Desde hace algún tiempo, por motivos que espero poder explicar a lo largo de esta entrada, angosta y adormilada como un 1 de noviembre, me he visto recompuesta en vídeo de bodas, comuniones, festivales, visitas a pisos en construcción y otras fiestas de guardar, a edades tiernas, cuando no me daba vergüenza decir que una de las cosas que más odiaba en el mundo era el fascismo ni proclamar a los cuatro vientos en el pasillo de mi casa (nunca diré que esa casa es de mis padres. Esa casa es ‘mía’ porque en ella me sigo viendo): «Soy Miss Mundo Mundial».
He visto y he llorado con un ataque de risa -todo a la vez- cómo el tiempo rueda. Y he sentido nostalgia de mis padres.
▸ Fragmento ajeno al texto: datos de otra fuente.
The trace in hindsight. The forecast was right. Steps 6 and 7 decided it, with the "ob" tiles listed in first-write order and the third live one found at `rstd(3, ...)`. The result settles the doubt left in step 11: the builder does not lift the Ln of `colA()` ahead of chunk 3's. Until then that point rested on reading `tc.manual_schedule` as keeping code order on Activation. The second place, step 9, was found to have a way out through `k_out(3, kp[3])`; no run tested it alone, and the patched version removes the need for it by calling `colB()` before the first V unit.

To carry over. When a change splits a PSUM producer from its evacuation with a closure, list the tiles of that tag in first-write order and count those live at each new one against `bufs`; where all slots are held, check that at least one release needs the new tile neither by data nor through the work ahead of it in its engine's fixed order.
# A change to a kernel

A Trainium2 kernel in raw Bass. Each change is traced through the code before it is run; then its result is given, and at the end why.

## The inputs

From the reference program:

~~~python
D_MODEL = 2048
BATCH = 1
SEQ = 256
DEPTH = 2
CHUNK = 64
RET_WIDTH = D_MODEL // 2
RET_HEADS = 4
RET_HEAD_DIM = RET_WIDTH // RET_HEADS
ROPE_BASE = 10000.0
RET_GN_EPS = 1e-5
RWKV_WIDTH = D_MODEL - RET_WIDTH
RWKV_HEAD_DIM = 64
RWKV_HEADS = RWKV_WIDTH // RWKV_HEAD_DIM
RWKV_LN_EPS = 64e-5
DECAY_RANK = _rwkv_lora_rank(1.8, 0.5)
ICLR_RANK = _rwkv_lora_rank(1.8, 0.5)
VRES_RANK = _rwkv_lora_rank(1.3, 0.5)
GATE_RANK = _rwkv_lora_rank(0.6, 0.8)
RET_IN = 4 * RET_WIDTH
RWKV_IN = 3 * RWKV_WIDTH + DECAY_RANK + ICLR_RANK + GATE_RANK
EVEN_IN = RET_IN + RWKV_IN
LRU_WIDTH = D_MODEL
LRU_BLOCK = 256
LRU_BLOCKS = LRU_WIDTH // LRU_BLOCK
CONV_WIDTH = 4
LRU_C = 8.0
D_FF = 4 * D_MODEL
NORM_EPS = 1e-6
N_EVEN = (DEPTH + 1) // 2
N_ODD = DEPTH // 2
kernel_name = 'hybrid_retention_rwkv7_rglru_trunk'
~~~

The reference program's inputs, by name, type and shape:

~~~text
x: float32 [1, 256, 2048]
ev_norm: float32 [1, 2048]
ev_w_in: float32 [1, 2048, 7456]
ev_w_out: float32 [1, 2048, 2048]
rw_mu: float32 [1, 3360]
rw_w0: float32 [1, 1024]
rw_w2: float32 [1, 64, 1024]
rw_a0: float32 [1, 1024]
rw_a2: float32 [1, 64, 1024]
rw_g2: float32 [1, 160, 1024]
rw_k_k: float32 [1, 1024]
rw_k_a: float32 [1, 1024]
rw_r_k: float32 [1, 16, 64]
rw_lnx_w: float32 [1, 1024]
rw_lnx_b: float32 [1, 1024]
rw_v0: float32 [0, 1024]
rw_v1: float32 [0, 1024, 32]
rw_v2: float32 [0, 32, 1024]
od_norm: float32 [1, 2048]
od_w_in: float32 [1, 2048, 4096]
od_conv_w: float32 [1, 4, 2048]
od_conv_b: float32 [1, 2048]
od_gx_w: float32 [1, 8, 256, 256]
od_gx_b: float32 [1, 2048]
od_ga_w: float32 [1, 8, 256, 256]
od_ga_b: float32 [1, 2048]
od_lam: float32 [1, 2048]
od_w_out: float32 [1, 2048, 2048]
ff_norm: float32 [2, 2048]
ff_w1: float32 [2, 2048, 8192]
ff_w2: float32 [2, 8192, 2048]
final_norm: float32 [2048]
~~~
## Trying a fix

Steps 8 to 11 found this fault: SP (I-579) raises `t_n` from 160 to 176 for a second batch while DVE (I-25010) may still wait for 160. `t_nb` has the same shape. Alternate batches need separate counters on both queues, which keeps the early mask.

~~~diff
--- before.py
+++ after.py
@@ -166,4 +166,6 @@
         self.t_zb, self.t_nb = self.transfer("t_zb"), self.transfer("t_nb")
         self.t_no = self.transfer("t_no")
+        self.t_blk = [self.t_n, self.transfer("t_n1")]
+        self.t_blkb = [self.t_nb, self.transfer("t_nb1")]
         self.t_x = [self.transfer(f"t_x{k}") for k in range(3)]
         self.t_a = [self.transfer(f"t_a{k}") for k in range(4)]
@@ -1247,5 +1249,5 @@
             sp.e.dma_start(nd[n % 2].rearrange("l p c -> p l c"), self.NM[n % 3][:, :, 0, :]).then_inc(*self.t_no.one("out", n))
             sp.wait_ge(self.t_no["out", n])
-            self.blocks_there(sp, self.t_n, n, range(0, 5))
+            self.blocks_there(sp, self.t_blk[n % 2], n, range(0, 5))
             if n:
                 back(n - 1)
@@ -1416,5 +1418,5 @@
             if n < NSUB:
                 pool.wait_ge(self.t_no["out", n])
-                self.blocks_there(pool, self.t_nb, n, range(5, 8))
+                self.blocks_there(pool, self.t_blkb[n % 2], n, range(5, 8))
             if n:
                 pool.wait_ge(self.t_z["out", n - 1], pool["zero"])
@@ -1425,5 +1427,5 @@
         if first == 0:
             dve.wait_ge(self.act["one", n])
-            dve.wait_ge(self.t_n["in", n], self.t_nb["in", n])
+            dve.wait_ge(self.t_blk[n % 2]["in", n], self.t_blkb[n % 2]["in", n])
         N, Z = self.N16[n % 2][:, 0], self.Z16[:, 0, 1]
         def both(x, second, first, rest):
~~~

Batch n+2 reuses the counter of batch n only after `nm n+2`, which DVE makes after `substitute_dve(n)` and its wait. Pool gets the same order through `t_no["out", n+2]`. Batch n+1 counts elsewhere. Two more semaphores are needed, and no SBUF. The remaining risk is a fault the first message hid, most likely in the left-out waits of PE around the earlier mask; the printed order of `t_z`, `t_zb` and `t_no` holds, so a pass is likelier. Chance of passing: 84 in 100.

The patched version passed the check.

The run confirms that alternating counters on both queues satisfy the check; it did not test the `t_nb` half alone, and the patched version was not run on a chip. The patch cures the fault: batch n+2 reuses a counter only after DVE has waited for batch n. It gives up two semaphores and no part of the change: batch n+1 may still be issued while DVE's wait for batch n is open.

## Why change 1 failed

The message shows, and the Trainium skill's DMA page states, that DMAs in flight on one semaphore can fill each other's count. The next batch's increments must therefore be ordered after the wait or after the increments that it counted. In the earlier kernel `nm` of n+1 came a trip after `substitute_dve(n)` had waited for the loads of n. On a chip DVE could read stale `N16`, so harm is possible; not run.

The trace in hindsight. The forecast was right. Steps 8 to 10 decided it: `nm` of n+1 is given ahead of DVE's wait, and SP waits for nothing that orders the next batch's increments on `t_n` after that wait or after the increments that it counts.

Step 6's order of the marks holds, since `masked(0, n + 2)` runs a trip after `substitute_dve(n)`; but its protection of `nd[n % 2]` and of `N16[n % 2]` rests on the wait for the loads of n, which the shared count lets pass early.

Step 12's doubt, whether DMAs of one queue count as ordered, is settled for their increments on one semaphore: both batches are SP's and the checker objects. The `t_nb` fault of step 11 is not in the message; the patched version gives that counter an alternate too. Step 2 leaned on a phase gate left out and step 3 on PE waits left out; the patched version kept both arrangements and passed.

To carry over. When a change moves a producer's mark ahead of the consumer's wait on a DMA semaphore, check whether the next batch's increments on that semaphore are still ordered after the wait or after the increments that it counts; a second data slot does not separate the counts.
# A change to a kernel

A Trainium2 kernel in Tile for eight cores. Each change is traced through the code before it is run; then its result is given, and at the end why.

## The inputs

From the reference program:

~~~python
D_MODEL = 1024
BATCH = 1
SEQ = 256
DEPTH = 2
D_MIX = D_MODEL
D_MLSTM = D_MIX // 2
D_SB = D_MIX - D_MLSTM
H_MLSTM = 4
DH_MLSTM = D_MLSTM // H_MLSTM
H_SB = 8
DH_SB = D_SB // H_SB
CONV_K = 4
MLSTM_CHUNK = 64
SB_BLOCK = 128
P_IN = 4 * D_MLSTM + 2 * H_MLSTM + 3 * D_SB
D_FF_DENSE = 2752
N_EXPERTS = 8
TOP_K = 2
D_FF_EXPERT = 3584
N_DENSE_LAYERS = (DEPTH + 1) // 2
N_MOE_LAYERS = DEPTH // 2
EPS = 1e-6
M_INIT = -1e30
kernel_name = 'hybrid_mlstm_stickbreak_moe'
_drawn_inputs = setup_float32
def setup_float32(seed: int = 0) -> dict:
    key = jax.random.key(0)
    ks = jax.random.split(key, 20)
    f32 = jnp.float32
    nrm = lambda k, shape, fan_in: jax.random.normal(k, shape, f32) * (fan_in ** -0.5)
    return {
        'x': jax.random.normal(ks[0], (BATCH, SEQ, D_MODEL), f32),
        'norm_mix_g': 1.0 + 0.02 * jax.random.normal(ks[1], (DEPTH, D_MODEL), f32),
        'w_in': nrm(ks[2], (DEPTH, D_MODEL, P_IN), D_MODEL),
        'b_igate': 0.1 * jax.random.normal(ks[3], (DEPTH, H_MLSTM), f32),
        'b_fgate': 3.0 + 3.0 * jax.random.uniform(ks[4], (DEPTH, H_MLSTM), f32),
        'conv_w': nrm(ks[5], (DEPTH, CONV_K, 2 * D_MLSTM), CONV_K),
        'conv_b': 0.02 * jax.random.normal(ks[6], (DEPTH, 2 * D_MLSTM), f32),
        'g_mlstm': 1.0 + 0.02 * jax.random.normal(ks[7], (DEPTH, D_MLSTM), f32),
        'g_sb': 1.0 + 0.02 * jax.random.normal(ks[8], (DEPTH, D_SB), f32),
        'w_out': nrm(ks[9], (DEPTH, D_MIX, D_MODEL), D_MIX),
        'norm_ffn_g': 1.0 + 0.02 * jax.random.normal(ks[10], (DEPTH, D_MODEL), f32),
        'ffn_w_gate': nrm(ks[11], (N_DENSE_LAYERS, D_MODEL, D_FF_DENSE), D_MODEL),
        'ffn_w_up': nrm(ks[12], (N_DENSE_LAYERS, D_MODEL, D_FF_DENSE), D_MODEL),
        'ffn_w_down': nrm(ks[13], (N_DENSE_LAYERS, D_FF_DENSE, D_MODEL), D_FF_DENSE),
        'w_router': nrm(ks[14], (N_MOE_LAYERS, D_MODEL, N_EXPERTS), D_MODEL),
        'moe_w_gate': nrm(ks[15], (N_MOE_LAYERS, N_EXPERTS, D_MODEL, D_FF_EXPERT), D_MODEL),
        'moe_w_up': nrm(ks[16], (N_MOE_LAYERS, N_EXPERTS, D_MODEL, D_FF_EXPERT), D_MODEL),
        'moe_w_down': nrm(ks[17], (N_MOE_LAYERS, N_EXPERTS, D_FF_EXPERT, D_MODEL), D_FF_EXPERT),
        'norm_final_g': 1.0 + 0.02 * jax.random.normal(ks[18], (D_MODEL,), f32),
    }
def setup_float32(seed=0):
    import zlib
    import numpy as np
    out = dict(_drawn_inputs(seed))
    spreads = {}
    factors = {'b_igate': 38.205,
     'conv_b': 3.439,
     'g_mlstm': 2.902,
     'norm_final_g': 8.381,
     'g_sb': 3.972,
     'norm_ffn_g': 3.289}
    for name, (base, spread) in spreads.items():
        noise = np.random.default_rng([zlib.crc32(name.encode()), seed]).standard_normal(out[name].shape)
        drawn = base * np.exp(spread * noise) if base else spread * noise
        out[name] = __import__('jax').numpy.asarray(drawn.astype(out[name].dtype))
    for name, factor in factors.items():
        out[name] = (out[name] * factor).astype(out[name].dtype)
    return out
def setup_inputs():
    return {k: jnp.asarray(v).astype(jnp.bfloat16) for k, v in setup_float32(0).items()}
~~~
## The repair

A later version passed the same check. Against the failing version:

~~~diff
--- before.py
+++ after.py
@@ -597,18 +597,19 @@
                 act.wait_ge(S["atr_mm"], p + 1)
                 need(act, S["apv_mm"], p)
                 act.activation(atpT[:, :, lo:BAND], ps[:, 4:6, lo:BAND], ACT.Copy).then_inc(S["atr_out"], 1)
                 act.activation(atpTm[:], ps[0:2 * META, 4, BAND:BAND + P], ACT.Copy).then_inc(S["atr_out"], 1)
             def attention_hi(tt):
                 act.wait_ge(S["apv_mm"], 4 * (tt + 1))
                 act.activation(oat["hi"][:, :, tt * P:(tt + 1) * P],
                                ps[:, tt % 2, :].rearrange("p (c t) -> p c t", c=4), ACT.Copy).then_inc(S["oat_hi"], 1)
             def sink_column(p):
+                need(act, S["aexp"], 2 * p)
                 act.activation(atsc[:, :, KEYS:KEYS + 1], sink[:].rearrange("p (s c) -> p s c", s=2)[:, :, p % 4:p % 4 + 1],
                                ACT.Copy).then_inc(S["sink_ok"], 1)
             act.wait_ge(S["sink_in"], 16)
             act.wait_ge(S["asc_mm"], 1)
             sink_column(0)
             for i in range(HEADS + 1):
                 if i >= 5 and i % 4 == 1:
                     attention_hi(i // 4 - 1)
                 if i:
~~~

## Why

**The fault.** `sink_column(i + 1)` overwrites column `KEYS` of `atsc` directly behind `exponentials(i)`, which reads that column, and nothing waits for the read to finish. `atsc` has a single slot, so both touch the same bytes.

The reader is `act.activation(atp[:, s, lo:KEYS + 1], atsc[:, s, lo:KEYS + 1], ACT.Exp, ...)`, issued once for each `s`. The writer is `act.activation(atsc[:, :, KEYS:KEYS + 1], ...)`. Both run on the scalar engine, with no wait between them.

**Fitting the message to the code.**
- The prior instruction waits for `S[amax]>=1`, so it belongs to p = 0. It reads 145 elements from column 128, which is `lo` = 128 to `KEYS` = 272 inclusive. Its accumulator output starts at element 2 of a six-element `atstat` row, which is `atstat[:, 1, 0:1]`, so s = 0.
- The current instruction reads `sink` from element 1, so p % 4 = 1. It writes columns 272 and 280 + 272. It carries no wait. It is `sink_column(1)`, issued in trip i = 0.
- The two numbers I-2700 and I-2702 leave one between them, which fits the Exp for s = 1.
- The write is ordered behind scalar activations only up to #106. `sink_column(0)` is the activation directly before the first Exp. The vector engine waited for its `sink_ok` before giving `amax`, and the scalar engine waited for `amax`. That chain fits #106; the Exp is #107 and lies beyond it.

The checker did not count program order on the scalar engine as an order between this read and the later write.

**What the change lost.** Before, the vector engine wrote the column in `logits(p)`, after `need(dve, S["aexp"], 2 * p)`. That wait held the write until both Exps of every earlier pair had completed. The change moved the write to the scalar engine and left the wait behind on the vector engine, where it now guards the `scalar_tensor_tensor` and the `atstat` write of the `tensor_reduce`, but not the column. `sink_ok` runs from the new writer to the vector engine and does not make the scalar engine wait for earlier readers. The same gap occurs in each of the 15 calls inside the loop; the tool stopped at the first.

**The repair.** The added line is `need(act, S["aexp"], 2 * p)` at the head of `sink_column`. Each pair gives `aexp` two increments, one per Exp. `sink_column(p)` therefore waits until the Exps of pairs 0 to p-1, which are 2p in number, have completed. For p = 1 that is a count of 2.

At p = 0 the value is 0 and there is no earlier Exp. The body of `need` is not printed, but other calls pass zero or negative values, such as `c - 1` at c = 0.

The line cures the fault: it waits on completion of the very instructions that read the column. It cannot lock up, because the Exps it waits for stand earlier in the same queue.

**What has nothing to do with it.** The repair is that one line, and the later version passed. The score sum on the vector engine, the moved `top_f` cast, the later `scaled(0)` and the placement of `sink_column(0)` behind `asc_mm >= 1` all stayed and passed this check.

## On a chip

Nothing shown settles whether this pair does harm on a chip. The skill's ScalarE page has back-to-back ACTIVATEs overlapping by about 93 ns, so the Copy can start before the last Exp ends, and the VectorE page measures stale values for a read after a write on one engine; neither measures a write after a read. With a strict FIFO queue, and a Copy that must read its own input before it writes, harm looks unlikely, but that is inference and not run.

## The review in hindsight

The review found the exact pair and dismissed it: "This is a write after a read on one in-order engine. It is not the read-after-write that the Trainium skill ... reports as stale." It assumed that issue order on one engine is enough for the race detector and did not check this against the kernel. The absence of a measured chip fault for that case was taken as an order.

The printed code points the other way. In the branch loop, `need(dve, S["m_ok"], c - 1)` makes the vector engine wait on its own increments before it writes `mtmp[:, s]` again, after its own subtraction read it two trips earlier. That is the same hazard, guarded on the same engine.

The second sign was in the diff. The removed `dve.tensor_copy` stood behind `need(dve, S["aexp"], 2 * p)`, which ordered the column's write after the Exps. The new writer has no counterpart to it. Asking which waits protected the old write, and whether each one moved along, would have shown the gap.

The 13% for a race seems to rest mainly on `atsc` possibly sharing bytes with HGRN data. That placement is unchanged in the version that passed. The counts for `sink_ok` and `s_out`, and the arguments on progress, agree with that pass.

Y me he visto mirar con adoración a mis hermanas y cogerles la mano para que me prometieran que ellas ‘matarían monstruos por mí’. En los poros me ha llegado el calor de las tardes de domingo, cantando, bailando, contando chistes sin gracia con los que mi padre se reía y a mi madre al fondo decir «Enrique, deja a las niñas tranquilas». El exceso de felicidad, de tal magnitud que ni eres consciente porque cuando han pasado 20 años, mitificas, descontextualizas, redimensionas hasta ajustarlo todo a esa medida en la que cabe la razón y los motivos.
Todo esto para poder decir que si tienes vídeos de tu infancia en VHS o Betacam, pásatelos a DVD y ponte una tarde a verlos. Te asombrarás de lo poderoso que eres cuando eres niño, porque no hay apenas principio y, ni mucho menos, final. Es posible que te emociones, que flipes con los looks ochenteros pero, por encima de todo eso, te levantarás del sofá sintiendo que todavía sigues siendo «Miss Mundo Mundial».